I just found dipswitch #8 on schematic, looks like it was a revision. They used it over in the reset circuitry to implement an added feature. My guess is it allows you to test the mpu without having the problem of the cpu getting reset. Using dipswitch #8 for this was probably only on newer mpu boards, the drawing in the schematic looks hand drawn differently than the rest of the schematic. Notice that in the board drawing there is a jumper labeled "S1". The schematic shows that S1 is in the reset circuitry.

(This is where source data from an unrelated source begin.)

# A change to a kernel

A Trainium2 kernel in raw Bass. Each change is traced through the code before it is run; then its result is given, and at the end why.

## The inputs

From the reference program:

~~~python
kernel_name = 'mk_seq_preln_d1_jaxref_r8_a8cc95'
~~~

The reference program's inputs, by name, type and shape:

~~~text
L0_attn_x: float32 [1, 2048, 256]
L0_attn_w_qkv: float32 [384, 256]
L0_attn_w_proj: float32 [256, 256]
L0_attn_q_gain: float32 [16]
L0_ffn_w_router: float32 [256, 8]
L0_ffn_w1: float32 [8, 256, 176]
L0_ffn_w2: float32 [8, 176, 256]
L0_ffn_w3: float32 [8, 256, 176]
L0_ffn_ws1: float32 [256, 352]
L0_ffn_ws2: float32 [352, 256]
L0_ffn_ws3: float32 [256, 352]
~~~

Here's what I think is going on. On older boards the jumper S1 was installed on the board and dipswitch #8 was not used, not connected to anything. If you wanted to you could remove jumper S1 and run the mpu in troubleshooting mode (not the same as built-in test mode). But normally the S1 jumper was there for normal operation. Later they decided to use dipswitch #8 to make it easier to implement this troubleshooting mode so you didn't have to remove S1 and then reinstall it. So they connected dipswitch #8 to do the same thing as the jumper S1. Notice that dipswitch #8 is normally left ON, so the connection is made just like jumper S1 would. Check your mpu, see if jumper S1 is removed. If so, I'll bet your dipswitch #8 is connected in it's place and allows easier selection of troubleshooting mode. Or if jumper S1 is on your mpu then dipswtch #8 is not connected to anything.

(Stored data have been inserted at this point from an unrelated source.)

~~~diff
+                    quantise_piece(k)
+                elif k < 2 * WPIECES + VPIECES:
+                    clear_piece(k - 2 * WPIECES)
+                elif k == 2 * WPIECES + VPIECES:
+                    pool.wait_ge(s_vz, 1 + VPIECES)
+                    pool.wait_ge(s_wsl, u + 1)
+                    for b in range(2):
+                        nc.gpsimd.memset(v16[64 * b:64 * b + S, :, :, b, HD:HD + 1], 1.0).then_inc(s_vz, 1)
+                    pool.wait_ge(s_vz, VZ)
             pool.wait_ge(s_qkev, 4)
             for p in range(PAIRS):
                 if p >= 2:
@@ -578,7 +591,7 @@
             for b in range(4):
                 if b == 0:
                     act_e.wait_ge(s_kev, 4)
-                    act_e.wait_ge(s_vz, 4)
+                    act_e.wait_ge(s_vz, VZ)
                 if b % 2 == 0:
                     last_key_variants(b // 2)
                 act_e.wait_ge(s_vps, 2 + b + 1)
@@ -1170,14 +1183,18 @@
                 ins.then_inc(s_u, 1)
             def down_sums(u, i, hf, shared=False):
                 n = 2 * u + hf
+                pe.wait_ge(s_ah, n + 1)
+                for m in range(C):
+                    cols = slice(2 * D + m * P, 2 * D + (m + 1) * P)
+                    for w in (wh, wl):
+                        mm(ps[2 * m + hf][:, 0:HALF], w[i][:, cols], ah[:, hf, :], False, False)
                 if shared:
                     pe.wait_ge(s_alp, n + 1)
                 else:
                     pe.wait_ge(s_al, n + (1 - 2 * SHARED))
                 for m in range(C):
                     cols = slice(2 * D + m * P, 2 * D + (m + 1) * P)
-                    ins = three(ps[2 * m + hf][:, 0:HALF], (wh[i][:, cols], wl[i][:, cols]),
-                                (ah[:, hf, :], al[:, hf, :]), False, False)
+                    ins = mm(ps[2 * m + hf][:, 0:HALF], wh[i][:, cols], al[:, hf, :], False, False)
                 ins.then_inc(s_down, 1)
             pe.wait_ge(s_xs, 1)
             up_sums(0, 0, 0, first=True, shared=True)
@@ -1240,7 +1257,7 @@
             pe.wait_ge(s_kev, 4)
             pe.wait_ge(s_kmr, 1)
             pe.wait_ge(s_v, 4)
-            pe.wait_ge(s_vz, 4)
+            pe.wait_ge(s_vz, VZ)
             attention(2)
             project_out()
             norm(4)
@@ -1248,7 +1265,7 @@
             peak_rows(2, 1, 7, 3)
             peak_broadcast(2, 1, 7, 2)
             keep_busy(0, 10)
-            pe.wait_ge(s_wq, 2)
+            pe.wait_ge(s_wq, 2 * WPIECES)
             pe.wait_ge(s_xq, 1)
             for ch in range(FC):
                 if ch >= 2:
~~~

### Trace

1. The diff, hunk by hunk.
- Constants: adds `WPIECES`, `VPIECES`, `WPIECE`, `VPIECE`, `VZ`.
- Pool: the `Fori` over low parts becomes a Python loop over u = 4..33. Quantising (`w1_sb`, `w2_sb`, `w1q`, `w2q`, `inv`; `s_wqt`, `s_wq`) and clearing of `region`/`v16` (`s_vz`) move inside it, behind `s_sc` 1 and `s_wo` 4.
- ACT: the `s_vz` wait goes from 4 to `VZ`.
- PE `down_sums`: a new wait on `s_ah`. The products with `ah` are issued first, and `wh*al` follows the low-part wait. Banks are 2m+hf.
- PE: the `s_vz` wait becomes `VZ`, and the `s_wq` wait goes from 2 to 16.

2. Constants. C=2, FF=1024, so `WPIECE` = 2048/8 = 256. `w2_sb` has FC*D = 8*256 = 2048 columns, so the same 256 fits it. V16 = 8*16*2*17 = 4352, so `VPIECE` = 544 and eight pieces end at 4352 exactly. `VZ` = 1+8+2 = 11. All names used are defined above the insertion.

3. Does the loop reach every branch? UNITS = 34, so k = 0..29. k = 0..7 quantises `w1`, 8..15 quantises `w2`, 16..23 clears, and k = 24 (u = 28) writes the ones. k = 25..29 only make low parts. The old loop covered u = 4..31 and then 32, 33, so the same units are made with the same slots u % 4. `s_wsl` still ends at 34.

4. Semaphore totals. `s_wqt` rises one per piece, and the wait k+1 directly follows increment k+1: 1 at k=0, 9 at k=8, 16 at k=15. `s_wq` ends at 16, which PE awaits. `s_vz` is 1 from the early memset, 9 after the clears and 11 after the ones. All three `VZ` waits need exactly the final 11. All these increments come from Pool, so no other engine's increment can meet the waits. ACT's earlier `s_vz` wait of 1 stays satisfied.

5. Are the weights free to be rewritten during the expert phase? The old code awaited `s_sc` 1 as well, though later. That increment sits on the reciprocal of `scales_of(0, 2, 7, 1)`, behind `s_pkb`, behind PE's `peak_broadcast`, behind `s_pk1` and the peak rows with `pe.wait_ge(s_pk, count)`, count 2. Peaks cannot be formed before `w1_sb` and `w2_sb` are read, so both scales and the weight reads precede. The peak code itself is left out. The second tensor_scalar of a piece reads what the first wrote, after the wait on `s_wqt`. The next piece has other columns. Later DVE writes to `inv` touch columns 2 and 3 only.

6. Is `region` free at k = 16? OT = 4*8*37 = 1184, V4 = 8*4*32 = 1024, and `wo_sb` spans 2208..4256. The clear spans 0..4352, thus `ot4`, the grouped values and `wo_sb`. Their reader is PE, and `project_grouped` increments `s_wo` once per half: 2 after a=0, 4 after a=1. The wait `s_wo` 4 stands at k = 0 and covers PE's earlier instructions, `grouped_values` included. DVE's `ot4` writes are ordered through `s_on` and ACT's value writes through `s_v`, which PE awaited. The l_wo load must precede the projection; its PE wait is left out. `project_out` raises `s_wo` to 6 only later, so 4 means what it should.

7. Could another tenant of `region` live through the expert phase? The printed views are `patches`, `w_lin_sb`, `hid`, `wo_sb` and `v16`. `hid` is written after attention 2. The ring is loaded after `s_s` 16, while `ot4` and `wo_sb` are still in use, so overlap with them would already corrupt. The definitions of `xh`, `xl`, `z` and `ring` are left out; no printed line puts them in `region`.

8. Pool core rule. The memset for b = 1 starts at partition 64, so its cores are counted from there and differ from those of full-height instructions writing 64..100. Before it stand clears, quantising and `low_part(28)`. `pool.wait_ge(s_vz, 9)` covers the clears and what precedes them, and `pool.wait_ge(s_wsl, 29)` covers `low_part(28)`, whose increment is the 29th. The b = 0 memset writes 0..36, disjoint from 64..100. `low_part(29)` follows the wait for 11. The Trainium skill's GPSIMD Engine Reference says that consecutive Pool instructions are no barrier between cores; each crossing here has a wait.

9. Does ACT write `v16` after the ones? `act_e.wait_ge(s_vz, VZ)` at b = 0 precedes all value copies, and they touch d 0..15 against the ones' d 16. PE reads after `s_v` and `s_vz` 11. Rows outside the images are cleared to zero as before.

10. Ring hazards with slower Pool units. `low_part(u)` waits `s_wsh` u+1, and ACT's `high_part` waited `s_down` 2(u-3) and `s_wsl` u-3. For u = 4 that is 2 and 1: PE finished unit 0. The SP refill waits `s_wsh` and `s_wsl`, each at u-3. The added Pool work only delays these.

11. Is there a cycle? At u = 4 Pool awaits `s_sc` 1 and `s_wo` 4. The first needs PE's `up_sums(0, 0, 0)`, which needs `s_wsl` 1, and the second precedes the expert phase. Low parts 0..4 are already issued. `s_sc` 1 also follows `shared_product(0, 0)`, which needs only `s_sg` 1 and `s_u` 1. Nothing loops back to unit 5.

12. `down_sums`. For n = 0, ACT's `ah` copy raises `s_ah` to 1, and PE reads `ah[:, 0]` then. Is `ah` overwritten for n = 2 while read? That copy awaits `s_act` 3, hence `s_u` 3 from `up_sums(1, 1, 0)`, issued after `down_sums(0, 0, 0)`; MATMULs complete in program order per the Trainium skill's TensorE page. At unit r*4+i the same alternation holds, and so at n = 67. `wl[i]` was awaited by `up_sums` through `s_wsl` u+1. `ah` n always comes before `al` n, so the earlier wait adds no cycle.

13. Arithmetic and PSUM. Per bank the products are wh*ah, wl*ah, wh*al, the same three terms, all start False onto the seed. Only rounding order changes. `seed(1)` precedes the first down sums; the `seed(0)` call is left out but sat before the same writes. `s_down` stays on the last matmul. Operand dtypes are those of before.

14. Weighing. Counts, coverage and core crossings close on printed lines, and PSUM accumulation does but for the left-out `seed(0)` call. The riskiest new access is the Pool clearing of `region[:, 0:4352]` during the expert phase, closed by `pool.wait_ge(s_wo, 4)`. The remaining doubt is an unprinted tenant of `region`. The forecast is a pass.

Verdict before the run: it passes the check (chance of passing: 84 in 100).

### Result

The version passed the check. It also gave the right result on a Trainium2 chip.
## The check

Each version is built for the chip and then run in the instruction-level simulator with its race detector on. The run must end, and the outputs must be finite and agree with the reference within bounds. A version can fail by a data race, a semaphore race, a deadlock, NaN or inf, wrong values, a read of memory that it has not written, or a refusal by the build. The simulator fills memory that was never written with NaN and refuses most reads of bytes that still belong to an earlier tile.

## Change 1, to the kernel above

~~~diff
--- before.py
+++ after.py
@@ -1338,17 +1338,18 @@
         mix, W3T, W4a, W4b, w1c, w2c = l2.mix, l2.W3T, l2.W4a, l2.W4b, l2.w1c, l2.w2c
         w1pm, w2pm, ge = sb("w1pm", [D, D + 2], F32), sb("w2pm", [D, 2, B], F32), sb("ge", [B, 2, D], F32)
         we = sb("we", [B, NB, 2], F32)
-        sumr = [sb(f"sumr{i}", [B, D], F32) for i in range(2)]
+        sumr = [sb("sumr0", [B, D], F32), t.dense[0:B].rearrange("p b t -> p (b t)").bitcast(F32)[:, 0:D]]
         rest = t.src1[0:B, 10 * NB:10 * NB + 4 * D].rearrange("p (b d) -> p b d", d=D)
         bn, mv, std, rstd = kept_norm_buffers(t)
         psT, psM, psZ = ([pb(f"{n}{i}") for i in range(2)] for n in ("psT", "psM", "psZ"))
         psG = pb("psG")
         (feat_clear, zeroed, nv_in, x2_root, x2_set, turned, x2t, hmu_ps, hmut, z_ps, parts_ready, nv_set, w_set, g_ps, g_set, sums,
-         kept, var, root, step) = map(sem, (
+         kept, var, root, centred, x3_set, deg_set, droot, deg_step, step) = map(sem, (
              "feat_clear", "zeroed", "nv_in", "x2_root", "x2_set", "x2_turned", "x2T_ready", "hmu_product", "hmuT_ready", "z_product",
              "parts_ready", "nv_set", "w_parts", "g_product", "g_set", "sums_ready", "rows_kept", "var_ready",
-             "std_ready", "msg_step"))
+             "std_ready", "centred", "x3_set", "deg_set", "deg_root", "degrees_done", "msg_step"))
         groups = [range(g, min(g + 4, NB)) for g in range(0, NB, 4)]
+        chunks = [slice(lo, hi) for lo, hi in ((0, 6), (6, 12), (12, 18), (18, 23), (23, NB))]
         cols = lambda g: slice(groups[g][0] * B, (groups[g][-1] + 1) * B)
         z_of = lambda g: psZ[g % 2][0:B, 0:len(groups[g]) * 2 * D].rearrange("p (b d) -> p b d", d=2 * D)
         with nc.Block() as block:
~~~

The chip U30 that S1 or dipswitch #8 connects is a watchdog timer, it is set to reset the cpu after a certain number of milliseconds if the cpu goes bonkers and doesn't reset the U30 timer. Some of the engineers I used to work with called it "kicking the dog", we'd even see that written in the software comments. (nerds have an odd sense of humor). That's what that control signal RWD is for, it is issued by the cpu thru chip U19 on a regular basis to keep U30 from timing out and resetting the cpu. By doing that at a regular interval it proves the cpu is running its program correctly and no reset is needed.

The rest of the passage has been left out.